I was going to yell something back, but Bitter interrupted me. “Don’t try to argue with Sybil. It’s hopeless. I’ll try and get you the yellow gluons, Joe, but Nancy will have to be the one to get blunzed.”
“All right,” I sighed. “But what are you going to wish for, Nancy? Make sure you get me back my right body, and get Harry and Sondra and me out of trouble with the law.”
“I’ll wish what I like,” said Nancy tartly. That Sybil was a bad example, a real troublemaker.
“I made a big wish once,” said Alwin suddenly. “It was a long time ago. I was involved with a dangerous experiment—an experiment even more dangerous than yours, Joe. It gave me endless power, but the world was being destroyed. I had to use my power to renormalize reality. I had to use my power to get rid of my power.”
“Do all the wish stories have to end that way?” protested Nancy. “With everyone back where they started?”
“One could argue that the world is perfect just as it is,” said Bitter. “The world is the sum of all our wishes about it. And all of us are aspects of the One.”
“I understand,” said Nancy softly. “I understand, Alwin.”
“Well, I sure don’t,” I said, rising to my feet.

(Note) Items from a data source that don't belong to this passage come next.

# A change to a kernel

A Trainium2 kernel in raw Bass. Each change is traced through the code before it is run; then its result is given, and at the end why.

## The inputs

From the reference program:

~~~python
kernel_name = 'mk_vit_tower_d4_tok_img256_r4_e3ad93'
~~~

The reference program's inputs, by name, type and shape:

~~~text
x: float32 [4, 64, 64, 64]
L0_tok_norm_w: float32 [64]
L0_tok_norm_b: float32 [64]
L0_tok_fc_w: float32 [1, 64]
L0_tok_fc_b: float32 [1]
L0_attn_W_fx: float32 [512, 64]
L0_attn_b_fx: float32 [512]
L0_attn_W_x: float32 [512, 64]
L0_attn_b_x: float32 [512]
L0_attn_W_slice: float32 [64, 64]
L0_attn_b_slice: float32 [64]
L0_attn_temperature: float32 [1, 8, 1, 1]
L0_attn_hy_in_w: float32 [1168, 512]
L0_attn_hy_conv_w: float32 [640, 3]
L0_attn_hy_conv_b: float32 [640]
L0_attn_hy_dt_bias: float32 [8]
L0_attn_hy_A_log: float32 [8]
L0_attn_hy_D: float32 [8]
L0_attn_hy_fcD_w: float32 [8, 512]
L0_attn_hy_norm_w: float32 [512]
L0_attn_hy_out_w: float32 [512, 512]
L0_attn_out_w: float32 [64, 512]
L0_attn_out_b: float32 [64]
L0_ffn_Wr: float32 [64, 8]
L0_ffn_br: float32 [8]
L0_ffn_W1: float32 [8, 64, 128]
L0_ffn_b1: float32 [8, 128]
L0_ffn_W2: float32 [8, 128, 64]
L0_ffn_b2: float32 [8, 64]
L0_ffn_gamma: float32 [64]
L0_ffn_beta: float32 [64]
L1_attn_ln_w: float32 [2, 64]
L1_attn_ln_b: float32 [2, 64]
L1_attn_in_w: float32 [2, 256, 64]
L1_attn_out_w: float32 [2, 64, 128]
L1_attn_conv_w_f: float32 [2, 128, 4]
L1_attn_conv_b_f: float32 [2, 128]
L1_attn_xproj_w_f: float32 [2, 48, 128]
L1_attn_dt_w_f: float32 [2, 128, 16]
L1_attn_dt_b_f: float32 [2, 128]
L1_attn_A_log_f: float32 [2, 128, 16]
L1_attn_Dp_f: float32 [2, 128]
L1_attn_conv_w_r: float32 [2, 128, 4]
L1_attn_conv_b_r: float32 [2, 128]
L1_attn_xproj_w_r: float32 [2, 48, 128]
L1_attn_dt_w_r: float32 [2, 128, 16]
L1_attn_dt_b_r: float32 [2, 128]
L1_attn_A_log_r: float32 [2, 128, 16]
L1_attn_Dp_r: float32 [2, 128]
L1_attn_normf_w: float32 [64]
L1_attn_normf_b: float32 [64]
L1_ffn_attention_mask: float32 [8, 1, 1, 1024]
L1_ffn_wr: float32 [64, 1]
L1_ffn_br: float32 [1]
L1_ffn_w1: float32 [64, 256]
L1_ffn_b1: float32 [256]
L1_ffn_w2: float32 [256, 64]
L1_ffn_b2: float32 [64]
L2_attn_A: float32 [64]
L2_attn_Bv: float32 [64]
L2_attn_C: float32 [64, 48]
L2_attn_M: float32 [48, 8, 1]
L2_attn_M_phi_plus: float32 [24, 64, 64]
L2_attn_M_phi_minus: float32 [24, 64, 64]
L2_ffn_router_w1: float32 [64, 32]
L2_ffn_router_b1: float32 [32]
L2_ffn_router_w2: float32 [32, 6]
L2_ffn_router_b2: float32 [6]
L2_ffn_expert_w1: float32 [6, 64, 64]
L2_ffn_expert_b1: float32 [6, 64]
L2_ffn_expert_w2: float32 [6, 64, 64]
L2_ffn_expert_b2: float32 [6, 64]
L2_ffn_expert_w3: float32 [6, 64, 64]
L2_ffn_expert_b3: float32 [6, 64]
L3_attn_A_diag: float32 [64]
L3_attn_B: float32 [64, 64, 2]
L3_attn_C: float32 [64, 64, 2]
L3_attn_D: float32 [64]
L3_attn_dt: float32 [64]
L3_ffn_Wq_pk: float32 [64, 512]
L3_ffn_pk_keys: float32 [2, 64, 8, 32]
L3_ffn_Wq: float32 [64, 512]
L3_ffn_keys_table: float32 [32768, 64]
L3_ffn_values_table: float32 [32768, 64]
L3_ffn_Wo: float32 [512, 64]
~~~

My skirt was rucked up awkwardly around my waist. I patted at my big hips, trying to smooth the fabric down. “Come on, Dr. Bitter, less talk and more action. Let’s go get those gluons.”

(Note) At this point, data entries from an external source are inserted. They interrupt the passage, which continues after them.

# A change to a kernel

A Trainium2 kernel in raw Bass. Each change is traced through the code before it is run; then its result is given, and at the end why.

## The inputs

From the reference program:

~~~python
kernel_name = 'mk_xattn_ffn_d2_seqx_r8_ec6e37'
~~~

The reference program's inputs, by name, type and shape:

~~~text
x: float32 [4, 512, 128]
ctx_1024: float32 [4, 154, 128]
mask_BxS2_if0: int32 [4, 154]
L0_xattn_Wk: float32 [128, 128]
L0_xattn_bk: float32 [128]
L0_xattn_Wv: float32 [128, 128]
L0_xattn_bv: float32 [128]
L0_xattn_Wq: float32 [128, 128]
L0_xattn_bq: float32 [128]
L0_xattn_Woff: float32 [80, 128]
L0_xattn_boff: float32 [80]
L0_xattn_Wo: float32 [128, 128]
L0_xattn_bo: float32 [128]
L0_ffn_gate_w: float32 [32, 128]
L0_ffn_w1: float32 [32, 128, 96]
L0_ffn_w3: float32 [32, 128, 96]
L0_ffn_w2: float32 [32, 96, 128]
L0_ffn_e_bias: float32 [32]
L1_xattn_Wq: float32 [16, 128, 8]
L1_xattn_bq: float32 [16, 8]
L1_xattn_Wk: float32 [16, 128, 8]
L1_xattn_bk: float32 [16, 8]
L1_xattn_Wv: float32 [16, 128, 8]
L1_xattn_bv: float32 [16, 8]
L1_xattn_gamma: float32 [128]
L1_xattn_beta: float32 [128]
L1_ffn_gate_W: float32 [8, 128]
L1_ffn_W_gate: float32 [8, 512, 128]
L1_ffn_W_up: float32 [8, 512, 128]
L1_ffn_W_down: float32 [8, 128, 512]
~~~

“All right. I’ll make a phone call first.”
Nancy and I said goodbye to Serena while Bitter made his call. Sybil kept staring at me in curiosity. She seemed fascinated by the idea of a man trying to move a woman’s body around.
“Don’t you like being a woman?” she asked me finally.
“No, it’s too hard. There’s a fairy tale about that too, isn’t there?”
“That’s right,” said Sybil. “‘The Farmer Who Would Keep House.’” Her soft eyes were dancing and her broad mouth was amused. It was hard to stay mad at this woman.
“Can you watch Serena just a little longer?” asked Nancy.
“I have to go meet a friend,” said Sybil. “But my daughter Ida will be home from school soon. She’ll keep an eye on Serena. Make a good wish, Nancy!”
“It’s all set,” said Bitter, coming back into the room. “Tri Lu has some yellow gluons you can have for one million dollars.”
“Let’s go.”
Alwin and Nancy and I set out on foot. Lu’s office wasn’t far.